Indigenous people make up 27.5% of the NT’s population, 77% of the prison population and over 50% of all hospital admissions. The reasons for the disproportionately high later figures are complex. Around 61% of these people speak an Indigenous language as their first language, and many have difficulty communicating anything but basic information in spoken English. This amounts to some 30,000 people who speak an Indigenous language at home in the NT.
Australian Bureau of Statistics figures indicate that 69.02% of Northern Territory homes use English as a first language, 16.28% use an Indigenous language and 8.81% use an ethnic language. Of the top 15 languages after English, spoken in the NT, 12 are Aboriginal languages.
The problem is that despite the above figures there has been no government provided interpreter service available in Indigenous languages in the Northern Territory until this year. This new but still limited service has been the culmination of a fight that has been running intensively for at least 20 years. It should be noted here that the Institute for Aboriginal Development (IAD) has operated an Aboriginal interpreter service in the Alice Springs area since 1983 without any assistance from the NT government. Similarly, the Katherine Language Centre has provided a service in the Katherine region since 1996, again without NT government assistance. The training of Interpreters also began at IAD and Bachelor College in 1980.
This situation contrasts starkly with the comparatively Rolls Royce government interpreter services that have been available to all other non-English speaking people. For a number of years there have been two interpreter services operating in the Territory. The NT Interpreter and Translator Service (NTTIS) funded and operated by the NT government, and the Telephone Interpreter Service (TIS) operated and funded by the Commonwealth. Between the two services they provide 24-hour access to free interpreter services in some 150 languages. You could get an Uzbeki interpreter but not a Pitjantjatjara interpreter.

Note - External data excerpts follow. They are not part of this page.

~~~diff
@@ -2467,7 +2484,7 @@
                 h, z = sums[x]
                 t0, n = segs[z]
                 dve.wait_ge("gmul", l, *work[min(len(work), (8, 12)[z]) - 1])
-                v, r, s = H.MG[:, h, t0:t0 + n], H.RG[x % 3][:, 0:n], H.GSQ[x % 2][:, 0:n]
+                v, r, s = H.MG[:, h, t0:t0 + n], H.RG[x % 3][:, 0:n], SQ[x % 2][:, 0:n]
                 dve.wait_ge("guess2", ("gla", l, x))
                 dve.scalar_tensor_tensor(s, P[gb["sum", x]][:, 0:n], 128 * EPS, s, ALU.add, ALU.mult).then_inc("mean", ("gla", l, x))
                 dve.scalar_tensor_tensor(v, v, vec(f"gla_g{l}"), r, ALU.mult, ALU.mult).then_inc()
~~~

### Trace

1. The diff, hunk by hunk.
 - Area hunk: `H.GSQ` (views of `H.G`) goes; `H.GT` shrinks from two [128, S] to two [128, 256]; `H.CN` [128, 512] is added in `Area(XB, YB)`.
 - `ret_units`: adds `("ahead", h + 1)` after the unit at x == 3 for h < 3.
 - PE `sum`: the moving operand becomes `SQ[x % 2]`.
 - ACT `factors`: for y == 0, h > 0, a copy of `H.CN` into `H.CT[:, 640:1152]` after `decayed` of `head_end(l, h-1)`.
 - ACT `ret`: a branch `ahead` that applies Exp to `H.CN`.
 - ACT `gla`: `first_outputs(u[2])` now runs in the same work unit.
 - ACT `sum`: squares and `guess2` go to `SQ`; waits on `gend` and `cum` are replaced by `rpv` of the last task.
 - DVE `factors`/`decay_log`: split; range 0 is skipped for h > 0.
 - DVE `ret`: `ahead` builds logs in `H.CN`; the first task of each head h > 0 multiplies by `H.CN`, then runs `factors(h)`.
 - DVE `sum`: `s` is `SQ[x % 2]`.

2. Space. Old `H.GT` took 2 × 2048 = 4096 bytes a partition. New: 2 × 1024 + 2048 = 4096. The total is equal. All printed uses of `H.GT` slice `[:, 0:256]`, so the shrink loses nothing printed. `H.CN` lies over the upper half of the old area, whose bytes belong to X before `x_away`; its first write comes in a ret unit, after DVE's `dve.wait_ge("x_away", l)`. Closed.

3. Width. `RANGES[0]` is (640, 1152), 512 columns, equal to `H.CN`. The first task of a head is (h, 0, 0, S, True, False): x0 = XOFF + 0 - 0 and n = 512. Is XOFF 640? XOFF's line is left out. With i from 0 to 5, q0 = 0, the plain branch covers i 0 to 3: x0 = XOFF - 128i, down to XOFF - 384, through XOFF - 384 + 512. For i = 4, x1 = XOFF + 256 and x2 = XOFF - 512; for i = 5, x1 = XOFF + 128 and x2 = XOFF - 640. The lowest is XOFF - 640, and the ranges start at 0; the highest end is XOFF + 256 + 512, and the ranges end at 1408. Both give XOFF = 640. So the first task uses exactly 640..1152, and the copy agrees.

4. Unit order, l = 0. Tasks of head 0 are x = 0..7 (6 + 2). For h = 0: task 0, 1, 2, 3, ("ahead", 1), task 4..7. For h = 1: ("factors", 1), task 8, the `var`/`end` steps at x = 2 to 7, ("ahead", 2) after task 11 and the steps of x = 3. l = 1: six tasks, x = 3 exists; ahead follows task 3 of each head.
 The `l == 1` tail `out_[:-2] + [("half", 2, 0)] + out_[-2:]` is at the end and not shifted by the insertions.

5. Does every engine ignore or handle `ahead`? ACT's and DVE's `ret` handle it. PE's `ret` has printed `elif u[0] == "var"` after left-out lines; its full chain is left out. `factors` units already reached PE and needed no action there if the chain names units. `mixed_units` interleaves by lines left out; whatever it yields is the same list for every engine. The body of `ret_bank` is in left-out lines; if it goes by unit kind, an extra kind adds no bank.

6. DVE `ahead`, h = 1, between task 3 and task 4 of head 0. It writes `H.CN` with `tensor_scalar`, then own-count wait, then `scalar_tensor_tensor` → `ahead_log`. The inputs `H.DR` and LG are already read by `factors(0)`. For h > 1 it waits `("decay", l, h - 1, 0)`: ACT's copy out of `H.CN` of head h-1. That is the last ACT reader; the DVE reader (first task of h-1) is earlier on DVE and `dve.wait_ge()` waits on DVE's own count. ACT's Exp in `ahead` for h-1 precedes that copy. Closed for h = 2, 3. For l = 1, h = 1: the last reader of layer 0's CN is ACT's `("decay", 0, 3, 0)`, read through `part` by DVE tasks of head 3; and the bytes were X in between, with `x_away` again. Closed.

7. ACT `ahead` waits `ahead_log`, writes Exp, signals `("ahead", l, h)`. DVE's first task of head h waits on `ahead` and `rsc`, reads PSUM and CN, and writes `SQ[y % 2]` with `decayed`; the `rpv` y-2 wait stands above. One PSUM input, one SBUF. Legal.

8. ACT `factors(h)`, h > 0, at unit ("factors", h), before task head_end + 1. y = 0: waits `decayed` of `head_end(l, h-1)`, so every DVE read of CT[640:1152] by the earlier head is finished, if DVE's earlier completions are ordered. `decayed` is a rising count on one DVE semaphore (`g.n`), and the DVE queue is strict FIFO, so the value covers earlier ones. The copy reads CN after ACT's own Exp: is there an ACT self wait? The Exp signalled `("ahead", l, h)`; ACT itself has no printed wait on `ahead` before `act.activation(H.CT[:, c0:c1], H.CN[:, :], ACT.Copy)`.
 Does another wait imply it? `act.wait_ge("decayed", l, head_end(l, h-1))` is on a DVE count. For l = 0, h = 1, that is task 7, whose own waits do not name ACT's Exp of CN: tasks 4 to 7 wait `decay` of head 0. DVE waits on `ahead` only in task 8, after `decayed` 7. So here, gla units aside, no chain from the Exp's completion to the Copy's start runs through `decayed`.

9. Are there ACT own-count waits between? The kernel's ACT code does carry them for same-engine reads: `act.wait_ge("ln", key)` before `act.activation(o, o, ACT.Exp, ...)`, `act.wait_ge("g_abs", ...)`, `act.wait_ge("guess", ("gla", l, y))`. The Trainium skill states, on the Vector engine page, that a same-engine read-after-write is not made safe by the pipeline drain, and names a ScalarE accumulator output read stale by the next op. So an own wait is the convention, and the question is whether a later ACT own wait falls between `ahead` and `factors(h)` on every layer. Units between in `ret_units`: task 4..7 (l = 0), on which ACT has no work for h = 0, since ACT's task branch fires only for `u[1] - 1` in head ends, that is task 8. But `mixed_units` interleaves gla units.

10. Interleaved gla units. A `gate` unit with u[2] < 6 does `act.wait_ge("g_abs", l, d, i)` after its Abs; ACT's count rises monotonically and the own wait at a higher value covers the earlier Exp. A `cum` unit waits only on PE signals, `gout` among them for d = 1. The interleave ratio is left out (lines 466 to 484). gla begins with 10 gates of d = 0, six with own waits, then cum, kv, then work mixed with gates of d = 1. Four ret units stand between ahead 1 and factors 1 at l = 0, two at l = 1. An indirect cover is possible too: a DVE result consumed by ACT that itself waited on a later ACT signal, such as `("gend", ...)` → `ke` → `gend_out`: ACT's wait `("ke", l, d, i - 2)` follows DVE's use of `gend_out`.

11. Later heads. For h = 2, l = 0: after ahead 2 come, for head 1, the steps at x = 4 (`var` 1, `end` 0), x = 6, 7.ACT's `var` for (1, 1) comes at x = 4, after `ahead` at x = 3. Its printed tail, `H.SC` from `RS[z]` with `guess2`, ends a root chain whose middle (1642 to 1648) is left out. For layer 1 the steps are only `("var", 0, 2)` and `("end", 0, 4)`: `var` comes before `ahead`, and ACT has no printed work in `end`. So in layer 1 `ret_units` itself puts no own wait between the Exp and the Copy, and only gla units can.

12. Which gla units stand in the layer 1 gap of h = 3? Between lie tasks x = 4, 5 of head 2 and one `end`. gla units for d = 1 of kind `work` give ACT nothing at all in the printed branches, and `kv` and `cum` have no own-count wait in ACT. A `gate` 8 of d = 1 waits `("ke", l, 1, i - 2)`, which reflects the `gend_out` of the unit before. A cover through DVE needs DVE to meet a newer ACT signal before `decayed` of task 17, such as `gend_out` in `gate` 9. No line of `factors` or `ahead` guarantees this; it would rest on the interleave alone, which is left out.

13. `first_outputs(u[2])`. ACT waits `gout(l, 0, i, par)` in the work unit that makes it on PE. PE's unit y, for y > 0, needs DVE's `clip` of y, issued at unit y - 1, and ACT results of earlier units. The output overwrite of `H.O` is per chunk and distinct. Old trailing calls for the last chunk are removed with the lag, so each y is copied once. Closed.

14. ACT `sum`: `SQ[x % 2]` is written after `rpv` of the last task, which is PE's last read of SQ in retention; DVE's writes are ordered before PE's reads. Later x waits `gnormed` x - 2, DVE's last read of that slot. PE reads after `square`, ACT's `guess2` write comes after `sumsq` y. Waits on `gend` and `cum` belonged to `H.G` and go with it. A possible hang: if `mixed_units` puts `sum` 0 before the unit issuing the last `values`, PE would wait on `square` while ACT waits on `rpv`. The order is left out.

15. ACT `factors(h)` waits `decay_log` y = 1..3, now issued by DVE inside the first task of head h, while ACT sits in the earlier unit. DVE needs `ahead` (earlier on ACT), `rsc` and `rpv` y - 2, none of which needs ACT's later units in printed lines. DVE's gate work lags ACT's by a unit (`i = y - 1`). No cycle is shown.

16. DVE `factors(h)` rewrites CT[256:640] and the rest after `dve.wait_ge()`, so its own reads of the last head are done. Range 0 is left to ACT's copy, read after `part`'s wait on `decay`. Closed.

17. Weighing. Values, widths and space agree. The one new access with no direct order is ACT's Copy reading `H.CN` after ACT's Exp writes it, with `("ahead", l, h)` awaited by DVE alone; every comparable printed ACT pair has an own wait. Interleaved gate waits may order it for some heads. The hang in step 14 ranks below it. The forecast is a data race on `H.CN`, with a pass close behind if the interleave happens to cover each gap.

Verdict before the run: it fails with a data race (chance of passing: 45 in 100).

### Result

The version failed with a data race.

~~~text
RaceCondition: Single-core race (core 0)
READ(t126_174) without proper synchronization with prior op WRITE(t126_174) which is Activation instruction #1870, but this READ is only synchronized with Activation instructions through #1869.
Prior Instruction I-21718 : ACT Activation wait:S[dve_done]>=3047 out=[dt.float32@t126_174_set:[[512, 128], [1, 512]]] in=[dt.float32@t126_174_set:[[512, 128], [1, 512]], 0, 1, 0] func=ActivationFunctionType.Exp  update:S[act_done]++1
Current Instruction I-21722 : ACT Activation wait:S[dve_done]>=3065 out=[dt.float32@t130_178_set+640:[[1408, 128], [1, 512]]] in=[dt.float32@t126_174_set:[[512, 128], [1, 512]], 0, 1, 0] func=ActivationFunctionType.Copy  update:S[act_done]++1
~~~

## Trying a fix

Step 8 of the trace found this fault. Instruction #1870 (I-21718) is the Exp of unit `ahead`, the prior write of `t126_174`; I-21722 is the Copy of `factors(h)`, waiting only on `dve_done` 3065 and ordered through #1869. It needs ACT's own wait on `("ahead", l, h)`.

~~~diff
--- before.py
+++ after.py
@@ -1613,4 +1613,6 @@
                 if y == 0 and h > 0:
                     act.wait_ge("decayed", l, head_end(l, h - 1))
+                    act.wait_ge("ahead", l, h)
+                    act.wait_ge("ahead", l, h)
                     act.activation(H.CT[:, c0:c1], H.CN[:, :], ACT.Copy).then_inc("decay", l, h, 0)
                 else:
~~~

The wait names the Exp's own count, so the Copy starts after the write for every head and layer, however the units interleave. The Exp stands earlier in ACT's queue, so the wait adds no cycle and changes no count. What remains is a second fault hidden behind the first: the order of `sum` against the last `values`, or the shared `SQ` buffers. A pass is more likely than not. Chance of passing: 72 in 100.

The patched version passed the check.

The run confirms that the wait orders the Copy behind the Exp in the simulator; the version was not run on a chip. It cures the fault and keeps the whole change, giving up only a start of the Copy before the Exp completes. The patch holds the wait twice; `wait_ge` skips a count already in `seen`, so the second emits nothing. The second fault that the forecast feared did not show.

In addition to the TIS, various Commonwealth government agencies have also launched some admirable initiatives aimed at providing information in various languages for the benefit of migrant populations. A quick perusal of information brochures and websites shows the Tax Office provides information in 18 languages, the Centrelink Multilingual Service allows people to speak with staff in 20 languages, Centrelink claim forms are available in 20 languages and the Administrative Appeals Tribunal has information pamphlets in 34 languages. Not one of the languages listed for any of these bodies is an Indigenous language.
I think it is impossible to articulate the level of inhumanity and injustice visited on Indigenous people from the lack of interpreter services. I can tell you that Aboriginal women have been sterilised without their consent, they did not understand the bit about it being permanent. One woman discovered the truth when she attended a clinic to find out why she could not have kids.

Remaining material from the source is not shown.